Fact Sheet:  Consultation


























Consult with your employees.  Not only a good idea, it’s the law!

In September 2001 the NSW Government introduced a new Occupational Health and Safety Act and Regulation.  The new laws establish new obligations on employers to ensure that the health, safety and welfare of workers and others who come onto a workplace are suitably protected. 

A key element of the new legislation is the duty on the employer to consult with their employees.  Interestingly, consultation takes on a broader meaning than sitting around the table and telling the employees about new safety provisions.  “After the event” discussions are not only counterproductive in terms of safe work outcomes they are not acceptable under the new legislation.  Employees must be engaged about these matters before they happen.  
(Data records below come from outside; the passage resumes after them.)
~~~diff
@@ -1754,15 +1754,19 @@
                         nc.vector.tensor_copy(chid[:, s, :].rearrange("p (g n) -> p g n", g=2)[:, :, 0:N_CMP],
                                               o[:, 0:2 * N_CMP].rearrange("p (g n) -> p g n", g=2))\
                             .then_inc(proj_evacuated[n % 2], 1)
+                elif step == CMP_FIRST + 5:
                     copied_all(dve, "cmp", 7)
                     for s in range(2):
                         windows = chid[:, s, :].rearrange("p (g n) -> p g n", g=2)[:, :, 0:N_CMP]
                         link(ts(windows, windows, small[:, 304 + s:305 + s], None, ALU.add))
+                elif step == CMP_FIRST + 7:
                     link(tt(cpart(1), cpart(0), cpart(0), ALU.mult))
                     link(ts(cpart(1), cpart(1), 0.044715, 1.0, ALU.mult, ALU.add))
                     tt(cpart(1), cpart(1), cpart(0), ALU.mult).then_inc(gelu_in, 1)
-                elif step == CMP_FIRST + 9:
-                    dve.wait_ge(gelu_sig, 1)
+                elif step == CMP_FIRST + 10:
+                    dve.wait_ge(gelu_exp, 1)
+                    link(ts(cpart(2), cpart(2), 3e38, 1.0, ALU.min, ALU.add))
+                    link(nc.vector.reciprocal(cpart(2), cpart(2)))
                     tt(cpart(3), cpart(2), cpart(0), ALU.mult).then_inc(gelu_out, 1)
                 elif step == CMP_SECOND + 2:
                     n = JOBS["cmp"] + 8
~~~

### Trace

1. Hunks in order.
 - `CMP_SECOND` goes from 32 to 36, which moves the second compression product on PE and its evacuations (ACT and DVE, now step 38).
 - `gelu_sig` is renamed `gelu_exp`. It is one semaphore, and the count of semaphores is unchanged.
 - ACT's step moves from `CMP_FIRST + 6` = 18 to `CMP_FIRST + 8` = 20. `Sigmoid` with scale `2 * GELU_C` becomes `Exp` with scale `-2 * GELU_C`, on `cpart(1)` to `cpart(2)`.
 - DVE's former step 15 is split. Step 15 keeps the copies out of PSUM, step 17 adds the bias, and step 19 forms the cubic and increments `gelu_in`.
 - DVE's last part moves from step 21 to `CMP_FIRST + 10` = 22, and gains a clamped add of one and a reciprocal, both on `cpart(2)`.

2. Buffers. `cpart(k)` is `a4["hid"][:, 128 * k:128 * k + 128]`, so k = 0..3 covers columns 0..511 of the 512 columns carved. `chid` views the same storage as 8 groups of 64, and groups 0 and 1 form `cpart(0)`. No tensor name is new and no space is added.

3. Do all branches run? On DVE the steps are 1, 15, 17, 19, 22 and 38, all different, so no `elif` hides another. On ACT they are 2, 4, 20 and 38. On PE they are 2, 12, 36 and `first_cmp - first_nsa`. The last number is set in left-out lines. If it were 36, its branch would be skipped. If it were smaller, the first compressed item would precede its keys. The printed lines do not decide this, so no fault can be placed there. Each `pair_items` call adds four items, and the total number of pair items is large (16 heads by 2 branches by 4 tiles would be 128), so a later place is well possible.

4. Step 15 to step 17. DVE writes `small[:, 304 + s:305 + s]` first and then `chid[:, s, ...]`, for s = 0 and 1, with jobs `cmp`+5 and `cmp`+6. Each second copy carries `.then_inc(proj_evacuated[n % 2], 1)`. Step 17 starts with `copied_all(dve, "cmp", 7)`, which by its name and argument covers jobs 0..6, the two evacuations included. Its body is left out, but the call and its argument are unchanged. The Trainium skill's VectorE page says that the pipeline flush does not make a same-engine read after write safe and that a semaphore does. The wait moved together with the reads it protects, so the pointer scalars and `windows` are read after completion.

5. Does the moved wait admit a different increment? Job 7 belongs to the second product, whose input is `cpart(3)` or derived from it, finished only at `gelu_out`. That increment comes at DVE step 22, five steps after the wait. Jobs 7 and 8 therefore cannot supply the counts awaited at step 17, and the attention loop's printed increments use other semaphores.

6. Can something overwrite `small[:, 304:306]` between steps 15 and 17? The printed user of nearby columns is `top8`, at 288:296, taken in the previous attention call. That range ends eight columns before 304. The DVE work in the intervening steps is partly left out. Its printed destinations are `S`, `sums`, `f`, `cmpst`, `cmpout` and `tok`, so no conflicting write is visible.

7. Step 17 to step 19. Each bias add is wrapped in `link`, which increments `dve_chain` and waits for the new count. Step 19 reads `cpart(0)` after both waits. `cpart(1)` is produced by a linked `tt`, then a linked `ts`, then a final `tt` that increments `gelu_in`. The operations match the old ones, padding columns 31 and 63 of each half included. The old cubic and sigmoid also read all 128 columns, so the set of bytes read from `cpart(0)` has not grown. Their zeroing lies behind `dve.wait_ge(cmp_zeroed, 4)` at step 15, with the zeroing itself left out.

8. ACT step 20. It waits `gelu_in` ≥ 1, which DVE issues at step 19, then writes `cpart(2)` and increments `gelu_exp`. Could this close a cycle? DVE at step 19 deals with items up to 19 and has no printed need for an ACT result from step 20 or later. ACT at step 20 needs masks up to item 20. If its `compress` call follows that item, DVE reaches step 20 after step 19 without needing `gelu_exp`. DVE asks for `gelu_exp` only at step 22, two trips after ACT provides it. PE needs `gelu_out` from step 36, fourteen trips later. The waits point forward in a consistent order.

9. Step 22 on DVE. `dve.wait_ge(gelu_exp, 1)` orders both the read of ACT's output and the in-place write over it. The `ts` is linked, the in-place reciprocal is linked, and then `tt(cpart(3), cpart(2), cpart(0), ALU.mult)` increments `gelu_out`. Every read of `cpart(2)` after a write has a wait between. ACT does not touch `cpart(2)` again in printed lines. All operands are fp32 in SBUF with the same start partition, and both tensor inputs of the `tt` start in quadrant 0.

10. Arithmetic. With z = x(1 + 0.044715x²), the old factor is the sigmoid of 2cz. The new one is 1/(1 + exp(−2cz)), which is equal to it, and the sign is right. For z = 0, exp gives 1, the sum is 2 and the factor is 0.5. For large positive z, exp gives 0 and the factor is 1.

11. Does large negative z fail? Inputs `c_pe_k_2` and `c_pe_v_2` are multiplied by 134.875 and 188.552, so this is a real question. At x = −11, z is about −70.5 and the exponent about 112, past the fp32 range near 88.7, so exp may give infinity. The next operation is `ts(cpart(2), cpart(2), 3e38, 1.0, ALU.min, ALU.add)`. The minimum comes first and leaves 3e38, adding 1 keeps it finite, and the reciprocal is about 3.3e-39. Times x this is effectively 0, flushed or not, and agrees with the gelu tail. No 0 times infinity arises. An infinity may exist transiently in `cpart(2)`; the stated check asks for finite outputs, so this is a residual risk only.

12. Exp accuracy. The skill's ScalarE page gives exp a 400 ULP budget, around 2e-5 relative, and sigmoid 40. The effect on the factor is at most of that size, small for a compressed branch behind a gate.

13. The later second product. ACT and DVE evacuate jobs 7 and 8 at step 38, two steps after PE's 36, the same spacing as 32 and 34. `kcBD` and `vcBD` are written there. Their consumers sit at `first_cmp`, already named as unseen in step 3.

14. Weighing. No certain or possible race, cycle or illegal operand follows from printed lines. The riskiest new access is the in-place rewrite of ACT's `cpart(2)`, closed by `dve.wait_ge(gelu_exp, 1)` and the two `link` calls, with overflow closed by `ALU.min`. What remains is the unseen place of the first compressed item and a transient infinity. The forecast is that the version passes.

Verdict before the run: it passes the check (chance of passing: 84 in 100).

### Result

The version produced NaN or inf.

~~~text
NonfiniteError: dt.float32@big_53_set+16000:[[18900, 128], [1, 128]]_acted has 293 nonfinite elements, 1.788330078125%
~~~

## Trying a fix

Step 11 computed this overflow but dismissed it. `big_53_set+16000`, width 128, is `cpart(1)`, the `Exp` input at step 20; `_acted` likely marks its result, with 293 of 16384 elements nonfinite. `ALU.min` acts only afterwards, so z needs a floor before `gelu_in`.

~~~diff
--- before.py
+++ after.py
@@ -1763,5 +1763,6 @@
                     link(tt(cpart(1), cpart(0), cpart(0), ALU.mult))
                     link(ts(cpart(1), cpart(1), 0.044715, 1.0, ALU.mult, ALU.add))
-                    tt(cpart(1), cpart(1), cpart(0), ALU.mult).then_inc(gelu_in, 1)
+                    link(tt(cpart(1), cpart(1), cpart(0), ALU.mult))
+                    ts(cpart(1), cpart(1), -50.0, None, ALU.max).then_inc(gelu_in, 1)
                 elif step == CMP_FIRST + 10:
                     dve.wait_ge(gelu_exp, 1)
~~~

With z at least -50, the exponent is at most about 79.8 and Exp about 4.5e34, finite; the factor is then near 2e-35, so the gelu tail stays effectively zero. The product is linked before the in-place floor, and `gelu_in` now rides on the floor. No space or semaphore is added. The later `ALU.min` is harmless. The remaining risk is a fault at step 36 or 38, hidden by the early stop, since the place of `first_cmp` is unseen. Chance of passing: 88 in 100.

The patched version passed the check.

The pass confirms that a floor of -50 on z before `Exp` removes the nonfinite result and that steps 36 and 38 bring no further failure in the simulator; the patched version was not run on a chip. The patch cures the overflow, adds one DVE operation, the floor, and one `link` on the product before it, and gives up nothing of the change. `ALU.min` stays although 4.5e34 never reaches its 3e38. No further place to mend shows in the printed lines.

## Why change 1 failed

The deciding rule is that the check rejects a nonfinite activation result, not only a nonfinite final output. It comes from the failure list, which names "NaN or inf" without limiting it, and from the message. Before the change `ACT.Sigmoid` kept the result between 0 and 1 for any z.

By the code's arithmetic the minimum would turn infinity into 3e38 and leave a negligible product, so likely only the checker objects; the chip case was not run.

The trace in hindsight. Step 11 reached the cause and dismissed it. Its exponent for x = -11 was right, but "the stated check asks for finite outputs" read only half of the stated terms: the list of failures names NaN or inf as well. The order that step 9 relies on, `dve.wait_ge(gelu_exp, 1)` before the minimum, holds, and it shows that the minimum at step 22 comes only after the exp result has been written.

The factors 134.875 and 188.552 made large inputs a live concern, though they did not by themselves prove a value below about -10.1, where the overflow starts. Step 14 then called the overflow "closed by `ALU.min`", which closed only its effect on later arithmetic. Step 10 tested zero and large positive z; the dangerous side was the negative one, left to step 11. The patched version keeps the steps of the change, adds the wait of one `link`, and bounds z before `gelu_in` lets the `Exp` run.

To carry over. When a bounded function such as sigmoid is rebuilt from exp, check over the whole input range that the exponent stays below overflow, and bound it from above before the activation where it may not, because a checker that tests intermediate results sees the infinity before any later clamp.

An employer must be able to demonstrate that employees have been given the opportunity to express their views about health safety and welfare issues and that these views are valued and taken into account.  Moreover, an employer must establish the mechanism through which effective consultation can occur.  Indeed forward looking employers will realise the close connection between the risk management requirements of the OHS Regulation and the consultation provisions as a vehicle for delivering improved productivity along with compliance with the legislation.  Risk management and consultation can be a marriage born in heaven or the partnership from hell.  The challenge is to make it work for you and not against you.  

There is little doubt that the consultation provisions have the potential to become the new industrial issue of the moment.  Employers who fail to embrace the new provisions and/or who do not understand them will be industrially and legally exposed.  Equally, those employers who recognise the value of constructive involvement of employees will be afforded a powerful protection against such exposure.  Engaging employees on working arrangements such as working hours and shift work for example and difficult issues like bullying and violence at work can deliver employee ownership of the issues and helpful solutions for the employer. 

Clearly the mechanisms for consultation are most important.  Committees or OHS Representatives?  Perhaps both?  Alternatively what are the benefits of considering the “other agreed arrangements”?  Employers need to examine the requirements of the legislation carefully and invest in front end strategies which offer enduring solutions.  Applied correctly, the consultation requirements of OHS legislation in NSW will not only satisfy the legal standard they can be an extremely powerful business tool.  Thinking employers can turn a legal requirement into a good idea.